Nach Angaben eines Augenzeugen versteckte er seine Waffe in Hüllen von Sonnenschirmen und war daher von Hotelangestellten nicht zu unterscheiden. Unklar war bis gestern, wie der Attentäter von außen auf das Strandgelände gelangen konnten. Einige der Urlauber gaben an, er sei mit dem Boot gekommen. Andere berichteten, es habe zunächst eine Explosion gegeben, auf die dann das Gewehrfeuer folgte.

Das "Riu Imperial Marhaba", ein Hotel der gehobenen Klasse, liegt direkt am langen und weitläufigen Sandstrand der tunesischen Stadt Sousse, 150 Kilometer von Tunis entfernt. Das Fünf-Sterne-Plus-Haus bietet einen 400-Quadratmeter-Pool, Hallenbad und Fitnesscenter. Aber wie alle Hotels in Tunesien ist es vom Touristenschwund bedroht - wegen der anhaltenden Terrorgefahr. Erst im März hatten Islamisten mitten in Tunis das gut besuchte Bardo-Museum angegriffen und ihre blutige Botschaft gesendet. Damals hatte ein Attentäter versucht, sich mit möglichst vielen Menschen in die Luft zu sprengen, 22 starben.

Gestern sind es nach Angaben des Innenministeriums mindestens 37 Urlauber. Das Auswärtige Amt in Berlin befürchtet, dass bei dem Angriff auch Deutsche getötet wurden. "Wir müssen damit rechnen, dass es noch einige Zeit dauern wird, bis das geklärt ist", sagte eine Sprecherin. Unter den Opfern sind nach Angaben des britischen Außenministers Philip Hammond mindestens fünf Briten und ein Ire.

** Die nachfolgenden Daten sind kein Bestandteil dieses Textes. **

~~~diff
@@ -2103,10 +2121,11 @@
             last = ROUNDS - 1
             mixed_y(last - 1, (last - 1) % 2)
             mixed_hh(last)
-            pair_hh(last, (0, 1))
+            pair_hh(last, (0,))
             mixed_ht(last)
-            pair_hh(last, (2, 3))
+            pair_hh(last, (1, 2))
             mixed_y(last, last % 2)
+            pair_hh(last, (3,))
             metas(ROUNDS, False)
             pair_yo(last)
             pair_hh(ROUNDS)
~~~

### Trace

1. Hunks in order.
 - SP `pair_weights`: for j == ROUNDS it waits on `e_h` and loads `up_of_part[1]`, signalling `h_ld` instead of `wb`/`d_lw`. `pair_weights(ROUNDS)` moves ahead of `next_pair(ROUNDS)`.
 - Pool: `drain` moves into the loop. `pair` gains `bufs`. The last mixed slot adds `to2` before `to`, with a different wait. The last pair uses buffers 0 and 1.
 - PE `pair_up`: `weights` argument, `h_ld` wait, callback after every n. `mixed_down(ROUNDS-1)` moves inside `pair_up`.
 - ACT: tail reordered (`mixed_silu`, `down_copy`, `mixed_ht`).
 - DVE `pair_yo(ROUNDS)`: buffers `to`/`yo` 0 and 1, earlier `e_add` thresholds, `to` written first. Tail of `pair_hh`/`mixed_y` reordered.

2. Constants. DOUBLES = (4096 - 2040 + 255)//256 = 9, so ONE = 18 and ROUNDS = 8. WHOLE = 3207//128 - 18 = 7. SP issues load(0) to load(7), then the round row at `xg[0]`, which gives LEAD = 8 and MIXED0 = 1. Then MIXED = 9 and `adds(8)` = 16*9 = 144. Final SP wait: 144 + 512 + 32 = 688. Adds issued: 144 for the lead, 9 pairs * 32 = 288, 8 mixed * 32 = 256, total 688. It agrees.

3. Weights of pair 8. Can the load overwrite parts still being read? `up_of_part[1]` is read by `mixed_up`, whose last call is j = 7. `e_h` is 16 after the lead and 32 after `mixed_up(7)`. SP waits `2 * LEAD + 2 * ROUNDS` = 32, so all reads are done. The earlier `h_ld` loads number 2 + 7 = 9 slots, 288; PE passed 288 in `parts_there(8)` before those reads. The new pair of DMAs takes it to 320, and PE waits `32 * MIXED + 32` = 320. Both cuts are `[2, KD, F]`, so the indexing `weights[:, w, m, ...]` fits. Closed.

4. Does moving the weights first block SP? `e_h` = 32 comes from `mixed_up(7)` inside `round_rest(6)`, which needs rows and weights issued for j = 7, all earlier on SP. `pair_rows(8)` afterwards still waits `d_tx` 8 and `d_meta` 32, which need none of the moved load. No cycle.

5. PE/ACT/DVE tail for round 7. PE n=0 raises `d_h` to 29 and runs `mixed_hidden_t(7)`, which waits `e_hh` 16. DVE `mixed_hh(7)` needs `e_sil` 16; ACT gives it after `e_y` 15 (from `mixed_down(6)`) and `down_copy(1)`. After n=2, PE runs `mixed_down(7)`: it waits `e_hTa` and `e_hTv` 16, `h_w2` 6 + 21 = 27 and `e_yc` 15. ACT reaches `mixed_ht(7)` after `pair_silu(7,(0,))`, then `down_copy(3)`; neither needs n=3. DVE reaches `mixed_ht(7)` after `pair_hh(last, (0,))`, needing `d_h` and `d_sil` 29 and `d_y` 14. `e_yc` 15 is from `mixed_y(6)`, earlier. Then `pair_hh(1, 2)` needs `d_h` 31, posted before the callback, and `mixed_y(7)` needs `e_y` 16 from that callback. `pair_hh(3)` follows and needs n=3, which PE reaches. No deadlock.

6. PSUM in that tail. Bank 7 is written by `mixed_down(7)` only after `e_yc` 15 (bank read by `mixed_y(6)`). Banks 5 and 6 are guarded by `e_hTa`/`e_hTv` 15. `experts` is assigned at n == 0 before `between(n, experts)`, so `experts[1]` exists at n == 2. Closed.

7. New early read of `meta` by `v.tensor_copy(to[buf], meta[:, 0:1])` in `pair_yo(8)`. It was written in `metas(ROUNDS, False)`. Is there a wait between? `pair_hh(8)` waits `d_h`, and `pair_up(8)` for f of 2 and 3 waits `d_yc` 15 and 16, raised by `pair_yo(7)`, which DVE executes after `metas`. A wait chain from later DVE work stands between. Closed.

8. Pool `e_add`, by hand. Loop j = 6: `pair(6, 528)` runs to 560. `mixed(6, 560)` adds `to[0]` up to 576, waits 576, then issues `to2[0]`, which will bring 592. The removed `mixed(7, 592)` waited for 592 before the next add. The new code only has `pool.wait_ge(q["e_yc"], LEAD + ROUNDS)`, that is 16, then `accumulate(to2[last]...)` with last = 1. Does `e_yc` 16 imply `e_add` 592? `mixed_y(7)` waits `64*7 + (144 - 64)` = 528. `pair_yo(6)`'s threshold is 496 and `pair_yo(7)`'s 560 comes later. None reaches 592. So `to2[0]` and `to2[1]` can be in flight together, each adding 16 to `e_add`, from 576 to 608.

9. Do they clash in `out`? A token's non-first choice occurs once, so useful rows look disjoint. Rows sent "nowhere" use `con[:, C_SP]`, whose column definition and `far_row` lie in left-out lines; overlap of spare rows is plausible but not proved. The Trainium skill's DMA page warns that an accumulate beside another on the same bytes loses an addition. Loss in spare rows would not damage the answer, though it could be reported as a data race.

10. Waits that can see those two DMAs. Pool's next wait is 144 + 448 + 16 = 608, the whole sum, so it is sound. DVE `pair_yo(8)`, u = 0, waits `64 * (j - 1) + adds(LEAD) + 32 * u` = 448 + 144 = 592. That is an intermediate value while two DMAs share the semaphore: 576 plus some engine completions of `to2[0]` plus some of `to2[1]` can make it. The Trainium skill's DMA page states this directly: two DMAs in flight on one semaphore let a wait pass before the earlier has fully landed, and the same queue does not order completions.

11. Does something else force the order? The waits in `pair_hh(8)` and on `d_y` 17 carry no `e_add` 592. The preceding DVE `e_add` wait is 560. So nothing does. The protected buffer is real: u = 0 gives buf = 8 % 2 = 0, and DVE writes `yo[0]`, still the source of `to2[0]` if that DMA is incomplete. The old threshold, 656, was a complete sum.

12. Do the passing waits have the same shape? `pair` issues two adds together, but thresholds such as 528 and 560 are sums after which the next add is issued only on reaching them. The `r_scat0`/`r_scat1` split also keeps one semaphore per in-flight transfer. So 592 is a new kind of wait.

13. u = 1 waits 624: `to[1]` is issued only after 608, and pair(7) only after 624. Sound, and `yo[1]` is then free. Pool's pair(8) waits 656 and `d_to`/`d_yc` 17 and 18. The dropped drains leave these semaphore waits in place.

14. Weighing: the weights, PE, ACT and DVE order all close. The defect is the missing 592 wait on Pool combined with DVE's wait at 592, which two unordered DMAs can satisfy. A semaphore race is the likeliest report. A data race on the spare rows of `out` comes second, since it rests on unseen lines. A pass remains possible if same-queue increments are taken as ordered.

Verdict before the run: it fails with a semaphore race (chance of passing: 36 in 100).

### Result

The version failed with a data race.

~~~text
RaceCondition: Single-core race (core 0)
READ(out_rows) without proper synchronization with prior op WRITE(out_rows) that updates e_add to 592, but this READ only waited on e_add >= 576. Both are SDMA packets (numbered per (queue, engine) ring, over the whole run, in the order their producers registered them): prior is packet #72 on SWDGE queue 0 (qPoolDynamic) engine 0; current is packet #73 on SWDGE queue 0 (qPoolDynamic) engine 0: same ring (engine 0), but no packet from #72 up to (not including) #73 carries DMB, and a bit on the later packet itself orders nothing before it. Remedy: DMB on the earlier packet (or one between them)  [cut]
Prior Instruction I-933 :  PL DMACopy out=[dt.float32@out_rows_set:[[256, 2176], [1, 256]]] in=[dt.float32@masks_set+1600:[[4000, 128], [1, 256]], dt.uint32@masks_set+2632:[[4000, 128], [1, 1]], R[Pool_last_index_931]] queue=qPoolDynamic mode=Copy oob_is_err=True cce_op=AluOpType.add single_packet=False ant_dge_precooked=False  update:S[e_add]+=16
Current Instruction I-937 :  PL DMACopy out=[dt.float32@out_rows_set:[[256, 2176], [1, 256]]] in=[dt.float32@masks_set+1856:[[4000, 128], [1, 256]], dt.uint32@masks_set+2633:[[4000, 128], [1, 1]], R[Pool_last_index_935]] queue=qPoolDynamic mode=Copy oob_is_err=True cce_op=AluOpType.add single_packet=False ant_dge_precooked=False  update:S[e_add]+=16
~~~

Mehr als die Hälfte der Feriengäste Tunesiens kommt aus den Nachbarstaaten Algerien und Libyen.

Für Tunesien, das Hoffnungsland des "Arabischen Frühlings", ist diese Terrorattacke ein Alptraum. Denn das nordafrikanische Land ist stark vom Tourismus abhängig. Die Zahl der jungen Arbeitslosen ist hoch. Aus ihren Reihen hat der IS schon viele Kämpfer rekrutiert. Knapp 3000 tunesische Staatsbürger kämpfen nach Angaben der Regierung in Tunis für die Terrormiliz. Demnach kommen die meisten ausländischen IS-Dschihadisten aus dem kleinen nordafrikanischen Land.

Der tunesische Präsident Beji Caid Essebsi muss jetzt Handlungsfähigkeit demonstrieren. Er, der sich im Wahlkampf als Gegenmodell zum Islamismus präsentiert hatte, reagierte prompt. Kurz nachdem das Blutbad am Strand zu Ende ist, trifft er am Tatort ein. Er sagt, er wolle den Regierungschef anweisen, über ein Verbot von Parteien nachzudenken, "die das schwarze Banner (der islamistischen Terrorgruppen)" benutzen. Damit ist die tunesische Tahrir-Partei gemeint. Vertreter der islamistischen Partei hatten kürzlich vor einer Gruppe von Anhängern die Gründung eines "islamischen Kalifats" in Nordafrika gefordert.

Unruhen, Kriege und islamistische Terrorgruppen lassen die Optionen für Urlauber in der arabischen Welt deutlich schrumpfen. Mit zwei Anschlägen binnen weniger Monate dürfte es nun auch Tunesien als Ferienziel schwerer haben.